In deze rubriek merkten we op dat een dergelijke waardering, ondanks de historisch slechte waardecreatie, abnormaal laag leek voor een groep die zich had voorgenomen om jaarlijks 8 miljard € aan kapitaal terug te geven aan zijn aandeelhouders, tegen 2025.

Net als BNP Paribas — vorige week besproken in deze rubriek — wordt Deutsche Bank momenteel verhandeld tegen een veelvoud van zeven keer de winst, met een waarderingskorting ten opzichte van de rest van de Europese aandelenmarkt die nog steeds op een historisch hoogtepunt staat.

Ondanks dat het aandeel de afgelopen vierentwintig maanden is verdubbeld, zou de situatie nog steeds interessant kunnen zijn voor beleggers die zich richten op waardeaandelen. Deze weten echter dat het betalen van een ogenschijnlijk aantrekkelijke prijs niet per definitie een succesvolle belegging oplevert.

Deutsche Bank ondervond dit met de overname van Postbank na de grote financiële crisis van 2008-2009. Niet alleen leverde deze overname niet de verwachte resultaten op maar bovendien kloegen de voormalige aandeelhouders van Postbank dat ze zijn benadeeld.

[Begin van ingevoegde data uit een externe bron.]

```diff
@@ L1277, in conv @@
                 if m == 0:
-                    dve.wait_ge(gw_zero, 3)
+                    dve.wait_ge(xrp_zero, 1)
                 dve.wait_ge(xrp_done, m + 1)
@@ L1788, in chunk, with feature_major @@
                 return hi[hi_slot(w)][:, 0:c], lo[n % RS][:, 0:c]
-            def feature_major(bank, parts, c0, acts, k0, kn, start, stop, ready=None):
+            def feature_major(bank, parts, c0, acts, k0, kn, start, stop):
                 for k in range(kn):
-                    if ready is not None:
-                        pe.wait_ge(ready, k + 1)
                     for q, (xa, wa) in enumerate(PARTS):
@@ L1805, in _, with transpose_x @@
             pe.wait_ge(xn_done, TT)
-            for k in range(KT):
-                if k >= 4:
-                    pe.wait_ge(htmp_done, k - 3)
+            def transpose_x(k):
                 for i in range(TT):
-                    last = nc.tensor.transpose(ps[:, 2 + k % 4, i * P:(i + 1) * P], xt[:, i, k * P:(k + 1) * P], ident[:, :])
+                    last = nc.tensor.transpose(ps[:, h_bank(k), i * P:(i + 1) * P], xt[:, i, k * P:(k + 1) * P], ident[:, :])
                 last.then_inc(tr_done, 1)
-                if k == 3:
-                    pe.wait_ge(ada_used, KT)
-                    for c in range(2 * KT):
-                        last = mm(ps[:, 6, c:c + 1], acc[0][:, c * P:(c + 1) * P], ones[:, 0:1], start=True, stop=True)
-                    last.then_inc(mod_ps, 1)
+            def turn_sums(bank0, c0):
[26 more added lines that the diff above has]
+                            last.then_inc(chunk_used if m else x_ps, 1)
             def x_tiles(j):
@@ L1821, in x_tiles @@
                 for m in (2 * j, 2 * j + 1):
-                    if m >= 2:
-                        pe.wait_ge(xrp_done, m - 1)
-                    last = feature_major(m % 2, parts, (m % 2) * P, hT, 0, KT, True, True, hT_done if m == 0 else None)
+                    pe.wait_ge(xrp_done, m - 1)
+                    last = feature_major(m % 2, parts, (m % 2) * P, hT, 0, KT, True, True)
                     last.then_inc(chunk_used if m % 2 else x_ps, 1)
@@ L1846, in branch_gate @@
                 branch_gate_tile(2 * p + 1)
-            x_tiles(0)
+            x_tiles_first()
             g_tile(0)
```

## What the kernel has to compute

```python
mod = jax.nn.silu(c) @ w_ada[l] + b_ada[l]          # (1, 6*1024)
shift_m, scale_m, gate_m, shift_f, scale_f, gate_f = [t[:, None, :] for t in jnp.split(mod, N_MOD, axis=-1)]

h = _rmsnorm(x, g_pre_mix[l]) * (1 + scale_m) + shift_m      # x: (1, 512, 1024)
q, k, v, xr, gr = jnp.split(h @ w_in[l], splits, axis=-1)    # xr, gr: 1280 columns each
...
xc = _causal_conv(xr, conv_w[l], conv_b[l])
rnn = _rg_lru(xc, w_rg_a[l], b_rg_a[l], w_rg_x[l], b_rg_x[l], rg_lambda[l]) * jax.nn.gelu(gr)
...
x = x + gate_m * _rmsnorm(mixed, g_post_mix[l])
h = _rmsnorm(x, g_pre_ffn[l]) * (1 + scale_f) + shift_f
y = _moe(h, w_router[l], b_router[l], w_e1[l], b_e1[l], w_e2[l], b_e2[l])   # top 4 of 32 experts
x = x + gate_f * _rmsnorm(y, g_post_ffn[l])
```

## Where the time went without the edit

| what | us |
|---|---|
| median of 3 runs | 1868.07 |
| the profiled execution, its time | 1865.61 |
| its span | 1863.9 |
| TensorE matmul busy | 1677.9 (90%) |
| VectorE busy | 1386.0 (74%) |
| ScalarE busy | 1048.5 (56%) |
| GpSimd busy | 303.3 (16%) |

Een Duitse rechtbank heeft hun claims onlangs bevestigd. Als gevolg hiervan moet Deutsche Bank dit jaar voorzieningen treffen om de eisers tegemoet te komen. De groep zal hier waarschijnlijk zonder al te veel schade doorheen komen aangezien de voorziening minder dan een vijfde van de verwachte winst voor belastingen dit jaar vertegenwoordigt.

Net als Unicredit destijds — zie UniCredit S.p.A.: sterbankier, schitterende resultaten — heeft Deutsche Bank zich ertoe verbonden zijn expansieambities te temperen en zich te concentreren op de beloning van zijn aandeelhouders. Dit blijkt uit alomvattende kostenreductieprogramma's — daar is nog veel potentieel voor — en een dividend dat volgend jaar één euro per aandeel zou moeten bereiken.

De winstgevendheid blijft beperkt maar ligt in lijn met het gemiddelde van de Europese bankensector. Denk maar aan BNP of Barclays, waarmee Deutsche Bank traditioneel wordt vergeleken.